Все еще держа ее за руку, он наклонился к Кристине. Она слегка запрокинула голову, словно сделала это неохотно. Ее пальцы сжались вокруг его пальцев, и это легкое давление вызвало вибрацию в его теле… пульсирующий, неодолимый поток,
Маркус наклонился ближе. Всего в одном дыхании от ее губ он замер, его сердце громко стучало. Он отчетливо вспомнил боль потери, горе и злость… недели, месяцы этих переживаний. Но затем он также вспомнил сладость и нежную податливость поцелуев, которые он украл много лет назад.
Его губы коснулись ее, и это стало потрясением, острым и сладостным одновременно, и мягким тоже, и таким знакомым… и к этому примешивалась пронзительная боль желания. Именно это желание заставило Маркуса обхватить ее руками и притянуть ближе к себе, и поцеловать ее долгим и глубоким поцелуем… чего он никогда не осмелился сделать десять лет назад.
Но сейчас все было по-другому. Кристина больше не была наивной маленькой девочкой, легко пугающейся своего желания. Ее губы раскрылись, чтобы впустить его язык, и она растаяла, прижавшись к нему, отвечая на его эротический вызов как женщина, испытывающая нежную страсть.

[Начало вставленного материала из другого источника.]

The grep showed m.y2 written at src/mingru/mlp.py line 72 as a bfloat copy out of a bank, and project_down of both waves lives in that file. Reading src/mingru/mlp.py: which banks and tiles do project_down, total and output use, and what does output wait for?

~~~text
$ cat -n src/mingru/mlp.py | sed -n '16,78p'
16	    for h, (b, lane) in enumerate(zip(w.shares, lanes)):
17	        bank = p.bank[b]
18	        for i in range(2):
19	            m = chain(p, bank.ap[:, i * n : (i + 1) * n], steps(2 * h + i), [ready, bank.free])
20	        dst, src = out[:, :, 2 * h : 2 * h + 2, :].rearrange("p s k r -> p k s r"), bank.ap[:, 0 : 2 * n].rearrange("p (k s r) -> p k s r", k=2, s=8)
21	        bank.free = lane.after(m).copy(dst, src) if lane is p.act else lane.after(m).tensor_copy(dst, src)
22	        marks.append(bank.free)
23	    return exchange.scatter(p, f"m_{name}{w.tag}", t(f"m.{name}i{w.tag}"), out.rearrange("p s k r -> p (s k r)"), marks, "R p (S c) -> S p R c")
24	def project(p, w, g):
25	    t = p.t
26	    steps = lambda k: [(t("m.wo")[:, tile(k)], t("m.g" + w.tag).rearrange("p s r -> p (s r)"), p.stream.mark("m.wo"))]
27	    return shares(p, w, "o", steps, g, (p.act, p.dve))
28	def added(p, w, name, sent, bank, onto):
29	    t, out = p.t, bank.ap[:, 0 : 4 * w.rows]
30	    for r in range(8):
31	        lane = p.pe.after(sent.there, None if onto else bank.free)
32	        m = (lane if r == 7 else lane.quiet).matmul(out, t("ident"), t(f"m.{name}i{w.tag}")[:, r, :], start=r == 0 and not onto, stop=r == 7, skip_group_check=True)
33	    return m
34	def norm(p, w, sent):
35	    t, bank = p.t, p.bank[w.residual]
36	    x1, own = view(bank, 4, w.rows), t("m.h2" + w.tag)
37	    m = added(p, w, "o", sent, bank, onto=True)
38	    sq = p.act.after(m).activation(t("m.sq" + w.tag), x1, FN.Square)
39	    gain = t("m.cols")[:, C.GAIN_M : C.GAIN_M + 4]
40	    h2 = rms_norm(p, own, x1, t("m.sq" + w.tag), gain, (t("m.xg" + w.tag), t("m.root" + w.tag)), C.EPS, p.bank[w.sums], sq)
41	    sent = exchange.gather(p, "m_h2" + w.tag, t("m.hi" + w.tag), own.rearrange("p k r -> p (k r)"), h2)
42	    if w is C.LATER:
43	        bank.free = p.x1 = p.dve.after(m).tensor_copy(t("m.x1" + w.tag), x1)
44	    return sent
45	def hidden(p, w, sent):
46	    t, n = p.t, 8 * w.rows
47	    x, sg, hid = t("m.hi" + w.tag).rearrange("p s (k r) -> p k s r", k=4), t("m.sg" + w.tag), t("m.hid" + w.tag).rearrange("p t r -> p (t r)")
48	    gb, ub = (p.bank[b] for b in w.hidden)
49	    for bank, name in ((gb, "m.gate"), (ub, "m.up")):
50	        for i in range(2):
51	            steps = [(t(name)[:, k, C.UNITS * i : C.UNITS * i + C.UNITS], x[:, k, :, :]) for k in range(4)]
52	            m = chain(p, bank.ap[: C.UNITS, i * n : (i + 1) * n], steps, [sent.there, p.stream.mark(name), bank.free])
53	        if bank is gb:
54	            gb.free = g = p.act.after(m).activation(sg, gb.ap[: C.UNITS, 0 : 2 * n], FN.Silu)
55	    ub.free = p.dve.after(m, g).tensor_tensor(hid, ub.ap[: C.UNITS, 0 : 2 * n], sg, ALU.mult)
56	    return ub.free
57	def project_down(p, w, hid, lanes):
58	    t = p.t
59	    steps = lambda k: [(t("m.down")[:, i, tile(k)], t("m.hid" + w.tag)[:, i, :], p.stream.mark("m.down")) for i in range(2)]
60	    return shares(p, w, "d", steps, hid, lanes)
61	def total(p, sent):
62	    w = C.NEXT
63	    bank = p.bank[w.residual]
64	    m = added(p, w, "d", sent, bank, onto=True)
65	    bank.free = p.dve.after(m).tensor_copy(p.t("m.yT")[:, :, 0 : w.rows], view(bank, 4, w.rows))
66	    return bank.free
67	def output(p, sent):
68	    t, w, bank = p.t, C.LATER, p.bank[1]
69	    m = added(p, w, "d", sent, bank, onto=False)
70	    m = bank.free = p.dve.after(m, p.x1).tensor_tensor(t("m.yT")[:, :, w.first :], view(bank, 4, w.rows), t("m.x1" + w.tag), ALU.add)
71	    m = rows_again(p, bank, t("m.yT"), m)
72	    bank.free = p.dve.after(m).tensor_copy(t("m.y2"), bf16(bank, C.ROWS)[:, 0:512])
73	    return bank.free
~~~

Она была такой теплой в его объятиях, словно возвращение домой, словно любовь и семья. И все же это также не было и безопасным очагом, потому что, как Маркус быстро узнавал, ее тепло подпитывало его желание, и огонь разгорался очень быстро.
Ее крепкие груди прижались к шерсти его фрака, но это было недостаточно. Его руки двигались по ее спине, прижимая ее ближе, но недостаточно близко, потому что его перчатки прикасались к шелку, а Маркус хотел, чтобы плоть касалась плоти. Его руки легли на основание ее позвоночника, затем – на прелестный изгиб бедер. Кристина была достаточно близко, чтобы осознавать его болезненное возбуждение. Маркус хотел, чтобы она была еще ближе, хотел что есть сил прижать ее к себе, но это только ухудшило бы дело. Он уже терял над собой контроль.
Маркус оторвался от ее рта. Он собирался и вовсе отпустить ее, но в тот же момент, когда Кристина начала отстраняться, его руки сжались на ее талии.
– Теперь ты не сможешь вернуться в зал, – произнес он, еле ворочая языком. – Ты вся… растрепана. – Восхитительно растрепана. Ее аккуратная прическа развалилась, платье соблазнительно помялось, а дыхание участилось. Маркус подумал о том, каким образом он может привести ее в еще более взъерошенное и разгоряченное состояние, и его собственное дыхание сделалось затрудненным. Он притянул ее ближе. Кристина застыла и напряглась.
– Не дразни меня, Кристина, – проговорил он. – Я всего лишь хочу еще раз поцеловать тебя.
– Нет, – ответила она. – Я дала тебе дюйм, который ты хотел – а ты преодолел десять миль. Затем ты имел наглость сообщить мне, что я растрепана – словно я сама сделала все это – с целью привести тебя в смятение, как полагаю.
– Признаю себя виновным по обвинению в растрепанности, – согласился Маркус. – Но ты сотрудничала со мной.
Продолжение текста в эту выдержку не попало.